In the data below, the answer is the run of lines from the line containing "- Twelve semaphore" through the line containing "2. Sizes. 781+25=806", both included; print it exactly and nothing else.

---- Source information

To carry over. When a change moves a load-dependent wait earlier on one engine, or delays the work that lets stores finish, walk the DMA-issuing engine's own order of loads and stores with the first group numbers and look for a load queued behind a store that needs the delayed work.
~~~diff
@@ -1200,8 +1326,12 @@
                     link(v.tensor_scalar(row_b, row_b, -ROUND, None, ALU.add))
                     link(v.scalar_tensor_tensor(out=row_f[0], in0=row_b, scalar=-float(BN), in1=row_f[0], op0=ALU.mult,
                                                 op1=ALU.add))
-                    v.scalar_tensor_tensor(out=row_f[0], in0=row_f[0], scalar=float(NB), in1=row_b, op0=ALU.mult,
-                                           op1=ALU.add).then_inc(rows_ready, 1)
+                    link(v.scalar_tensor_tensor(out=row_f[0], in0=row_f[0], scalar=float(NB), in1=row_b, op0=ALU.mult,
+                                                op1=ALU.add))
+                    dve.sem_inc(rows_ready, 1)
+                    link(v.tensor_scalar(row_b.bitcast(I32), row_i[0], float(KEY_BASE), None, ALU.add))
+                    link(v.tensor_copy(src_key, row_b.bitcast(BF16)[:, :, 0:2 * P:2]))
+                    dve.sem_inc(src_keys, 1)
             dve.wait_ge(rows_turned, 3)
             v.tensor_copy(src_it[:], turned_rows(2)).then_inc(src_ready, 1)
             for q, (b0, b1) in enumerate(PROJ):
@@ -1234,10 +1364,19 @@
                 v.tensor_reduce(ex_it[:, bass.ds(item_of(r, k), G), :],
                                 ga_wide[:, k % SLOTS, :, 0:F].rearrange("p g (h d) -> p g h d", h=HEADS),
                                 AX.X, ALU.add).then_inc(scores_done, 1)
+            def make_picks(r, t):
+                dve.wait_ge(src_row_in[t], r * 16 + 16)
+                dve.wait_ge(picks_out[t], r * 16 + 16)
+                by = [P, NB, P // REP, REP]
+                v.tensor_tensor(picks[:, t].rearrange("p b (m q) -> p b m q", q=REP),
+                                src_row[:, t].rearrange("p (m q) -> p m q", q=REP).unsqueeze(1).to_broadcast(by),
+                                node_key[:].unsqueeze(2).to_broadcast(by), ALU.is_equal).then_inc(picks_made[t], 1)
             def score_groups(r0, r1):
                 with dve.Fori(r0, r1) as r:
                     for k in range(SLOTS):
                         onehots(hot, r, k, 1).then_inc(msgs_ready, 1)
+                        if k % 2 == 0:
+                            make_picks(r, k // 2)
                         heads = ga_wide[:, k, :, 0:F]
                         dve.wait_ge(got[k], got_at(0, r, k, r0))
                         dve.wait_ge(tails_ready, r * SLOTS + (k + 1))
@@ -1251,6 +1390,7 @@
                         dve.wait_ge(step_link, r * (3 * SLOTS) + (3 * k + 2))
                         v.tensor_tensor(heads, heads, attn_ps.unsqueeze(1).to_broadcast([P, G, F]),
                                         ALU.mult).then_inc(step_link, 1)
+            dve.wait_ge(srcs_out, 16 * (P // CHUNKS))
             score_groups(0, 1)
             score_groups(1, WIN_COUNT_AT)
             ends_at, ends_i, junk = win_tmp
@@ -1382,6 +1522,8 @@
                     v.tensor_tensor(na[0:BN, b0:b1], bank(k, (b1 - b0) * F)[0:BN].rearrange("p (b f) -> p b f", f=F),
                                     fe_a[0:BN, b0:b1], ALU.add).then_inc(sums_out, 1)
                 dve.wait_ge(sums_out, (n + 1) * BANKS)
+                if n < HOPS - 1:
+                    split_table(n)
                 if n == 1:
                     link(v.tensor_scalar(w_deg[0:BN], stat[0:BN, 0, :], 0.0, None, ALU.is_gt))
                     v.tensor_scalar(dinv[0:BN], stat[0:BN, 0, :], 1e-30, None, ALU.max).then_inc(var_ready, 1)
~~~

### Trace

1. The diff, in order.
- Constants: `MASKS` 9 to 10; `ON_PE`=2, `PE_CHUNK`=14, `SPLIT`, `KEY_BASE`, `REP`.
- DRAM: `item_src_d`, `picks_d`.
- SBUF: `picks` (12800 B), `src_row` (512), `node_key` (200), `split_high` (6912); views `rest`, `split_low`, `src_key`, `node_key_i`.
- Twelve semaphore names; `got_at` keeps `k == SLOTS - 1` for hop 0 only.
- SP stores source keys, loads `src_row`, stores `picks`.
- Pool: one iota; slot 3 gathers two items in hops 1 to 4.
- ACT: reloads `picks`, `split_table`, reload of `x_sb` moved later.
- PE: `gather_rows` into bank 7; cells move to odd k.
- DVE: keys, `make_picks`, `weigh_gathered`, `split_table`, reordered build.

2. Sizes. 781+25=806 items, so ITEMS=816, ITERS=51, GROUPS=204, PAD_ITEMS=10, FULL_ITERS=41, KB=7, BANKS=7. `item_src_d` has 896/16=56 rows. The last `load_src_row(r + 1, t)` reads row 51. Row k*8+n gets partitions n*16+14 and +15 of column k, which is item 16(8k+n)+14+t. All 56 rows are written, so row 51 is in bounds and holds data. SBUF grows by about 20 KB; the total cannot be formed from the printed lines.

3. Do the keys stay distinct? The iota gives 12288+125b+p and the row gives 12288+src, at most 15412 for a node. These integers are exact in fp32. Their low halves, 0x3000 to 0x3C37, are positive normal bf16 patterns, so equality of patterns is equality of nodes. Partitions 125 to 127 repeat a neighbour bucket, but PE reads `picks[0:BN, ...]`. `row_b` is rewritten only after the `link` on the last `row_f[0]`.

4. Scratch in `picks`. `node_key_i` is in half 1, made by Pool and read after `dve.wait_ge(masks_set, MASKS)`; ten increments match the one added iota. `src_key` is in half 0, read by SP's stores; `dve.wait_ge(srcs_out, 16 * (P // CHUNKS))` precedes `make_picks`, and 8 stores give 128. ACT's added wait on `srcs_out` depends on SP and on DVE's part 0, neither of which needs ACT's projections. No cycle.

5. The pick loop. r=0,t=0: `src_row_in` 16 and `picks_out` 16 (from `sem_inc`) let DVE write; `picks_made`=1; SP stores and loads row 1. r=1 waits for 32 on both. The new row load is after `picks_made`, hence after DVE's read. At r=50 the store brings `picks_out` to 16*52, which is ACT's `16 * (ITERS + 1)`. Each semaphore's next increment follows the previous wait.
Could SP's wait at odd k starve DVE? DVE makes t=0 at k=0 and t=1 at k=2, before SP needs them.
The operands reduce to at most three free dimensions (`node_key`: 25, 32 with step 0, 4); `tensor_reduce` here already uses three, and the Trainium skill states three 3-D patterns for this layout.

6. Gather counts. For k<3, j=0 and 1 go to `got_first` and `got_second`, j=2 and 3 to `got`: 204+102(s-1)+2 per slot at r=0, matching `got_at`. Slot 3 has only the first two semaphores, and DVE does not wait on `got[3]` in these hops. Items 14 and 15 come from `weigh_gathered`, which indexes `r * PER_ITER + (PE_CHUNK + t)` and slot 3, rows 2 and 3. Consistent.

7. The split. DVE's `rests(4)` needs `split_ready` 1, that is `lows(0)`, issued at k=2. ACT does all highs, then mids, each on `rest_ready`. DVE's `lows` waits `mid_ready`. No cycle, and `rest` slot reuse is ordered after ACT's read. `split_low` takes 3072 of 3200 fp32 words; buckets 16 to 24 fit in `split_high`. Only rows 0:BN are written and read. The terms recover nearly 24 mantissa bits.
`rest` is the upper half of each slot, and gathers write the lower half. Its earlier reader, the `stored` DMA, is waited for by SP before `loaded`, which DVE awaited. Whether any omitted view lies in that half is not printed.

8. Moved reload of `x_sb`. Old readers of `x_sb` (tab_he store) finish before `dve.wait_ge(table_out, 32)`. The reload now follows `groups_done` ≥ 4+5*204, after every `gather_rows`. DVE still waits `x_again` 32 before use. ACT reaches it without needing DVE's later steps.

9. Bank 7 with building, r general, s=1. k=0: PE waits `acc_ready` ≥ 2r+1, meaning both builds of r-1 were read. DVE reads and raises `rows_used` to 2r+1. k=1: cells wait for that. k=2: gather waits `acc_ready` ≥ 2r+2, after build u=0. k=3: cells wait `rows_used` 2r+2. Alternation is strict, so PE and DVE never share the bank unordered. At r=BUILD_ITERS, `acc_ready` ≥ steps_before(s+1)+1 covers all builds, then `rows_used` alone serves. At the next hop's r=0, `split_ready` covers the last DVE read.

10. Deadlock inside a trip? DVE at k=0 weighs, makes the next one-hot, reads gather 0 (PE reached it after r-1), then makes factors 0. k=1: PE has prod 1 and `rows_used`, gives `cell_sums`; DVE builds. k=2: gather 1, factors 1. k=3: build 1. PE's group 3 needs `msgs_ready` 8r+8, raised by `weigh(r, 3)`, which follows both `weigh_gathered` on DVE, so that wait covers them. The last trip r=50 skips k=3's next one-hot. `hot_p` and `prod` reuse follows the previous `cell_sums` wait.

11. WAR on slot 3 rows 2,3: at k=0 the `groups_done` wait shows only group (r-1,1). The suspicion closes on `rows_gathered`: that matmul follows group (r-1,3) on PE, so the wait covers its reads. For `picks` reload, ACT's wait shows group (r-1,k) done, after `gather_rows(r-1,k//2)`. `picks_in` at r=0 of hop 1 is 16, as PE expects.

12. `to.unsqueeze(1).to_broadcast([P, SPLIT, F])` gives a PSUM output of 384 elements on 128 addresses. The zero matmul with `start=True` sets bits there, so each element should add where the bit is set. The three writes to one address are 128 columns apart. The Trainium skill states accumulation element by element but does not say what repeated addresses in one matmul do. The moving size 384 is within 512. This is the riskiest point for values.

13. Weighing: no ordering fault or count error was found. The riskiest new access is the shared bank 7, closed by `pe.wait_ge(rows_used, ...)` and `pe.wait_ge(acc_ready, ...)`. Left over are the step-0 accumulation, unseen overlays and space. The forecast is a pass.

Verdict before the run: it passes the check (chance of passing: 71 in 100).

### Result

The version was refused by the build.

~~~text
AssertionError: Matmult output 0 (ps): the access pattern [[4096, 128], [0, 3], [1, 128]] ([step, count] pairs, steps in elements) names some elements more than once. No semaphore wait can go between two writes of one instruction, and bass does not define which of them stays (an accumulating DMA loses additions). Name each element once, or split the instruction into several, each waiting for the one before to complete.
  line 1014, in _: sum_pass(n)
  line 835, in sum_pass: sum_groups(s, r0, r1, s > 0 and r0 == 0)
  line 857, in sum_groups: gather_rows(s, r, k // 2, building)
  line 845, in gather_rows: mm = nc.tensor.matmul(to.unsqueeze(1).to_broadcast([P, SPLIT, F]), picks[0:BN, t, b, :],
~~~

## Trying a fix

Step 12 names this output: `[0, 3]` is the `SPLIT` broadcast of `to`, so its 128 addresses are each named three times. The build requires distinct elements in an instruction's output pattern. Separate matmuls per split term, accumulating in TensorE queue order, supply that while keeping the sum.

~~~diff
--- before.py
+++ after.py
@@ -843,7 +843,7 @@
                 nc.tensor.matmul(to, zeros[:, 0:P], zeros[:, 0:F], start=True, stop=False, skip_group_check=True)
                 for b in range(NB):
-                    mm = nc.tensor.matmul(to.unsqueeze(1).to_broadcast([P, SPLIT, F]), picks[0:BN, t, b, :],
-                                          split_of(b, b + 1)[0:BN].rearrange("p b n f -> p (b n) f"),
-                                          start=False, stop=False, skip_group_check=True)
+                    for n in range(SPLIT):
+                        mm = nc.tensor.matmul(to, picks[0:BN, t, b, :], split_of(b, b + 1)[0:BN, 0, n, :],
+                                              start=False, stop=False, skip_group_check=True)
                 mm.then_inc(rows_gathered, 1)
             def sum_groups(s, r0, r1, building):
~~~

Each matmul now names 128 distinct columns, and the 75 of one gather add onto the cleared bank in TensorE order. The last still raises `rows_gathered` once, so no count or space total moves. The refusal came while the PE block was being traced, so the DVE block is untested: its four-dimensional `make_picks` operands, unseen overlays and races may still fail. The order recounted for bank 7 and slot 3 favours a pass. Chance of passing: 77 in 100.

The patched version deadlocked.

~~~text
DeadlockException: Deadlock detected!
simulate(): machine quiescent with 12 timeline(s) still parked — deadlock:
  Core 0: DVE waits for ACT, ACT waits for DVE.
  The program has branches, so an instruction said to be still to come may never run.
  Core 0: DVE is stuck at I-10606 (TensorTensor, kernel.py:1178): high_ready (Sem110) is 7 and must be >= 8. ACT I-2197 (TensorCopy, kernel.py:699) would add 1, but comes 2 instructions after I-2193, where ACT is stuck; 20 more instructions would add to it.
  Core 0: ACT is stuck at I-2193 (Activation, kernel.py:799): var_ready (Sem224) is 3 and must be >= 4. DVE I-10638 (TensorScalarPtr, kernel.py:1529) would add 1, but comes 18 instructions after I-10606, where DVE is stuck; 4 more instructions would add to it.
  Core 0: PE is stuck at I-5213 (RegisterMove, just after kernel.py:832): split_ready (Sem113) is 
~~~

--------

-- Exercise response --
- Twelve semaphore names; `got_at` keeps `k == SLOTS - 1` for hop 0 only.
- SP stores source keys, loads `src_row`, stores `picks`.
- Pool: one iota; slot 3 gathers two items in hops 1 to 4.
- ACT: reloads `picks`, `split_table`, reload of `x_sb` moved later.
- PE: `gather_rows` into bank 7; cells move to odd k.
- DVE: keys, `make_picks`, `weigh_gathered`, `split_table`, reordered build.

2. Sizes. 781+25=806 items, so ITEMS=816, ITERS=51, GROUPS=204, PAD_ITEMS=10, FULL_ITERS=41, KB=7, BANKS=7. `item_src_d` has 896/16=56 rows. The last `load_src_row(r + 1, t)` reads row 51. Row k*8+n gets partitions n*16+14 and +15 of column k, which is item 16(8k+n)+14+t. All 56 rows are written, so row 51 is in bounds and holds data. SBUF grows by about 20 KB; the total cannot be formed from the printed lines.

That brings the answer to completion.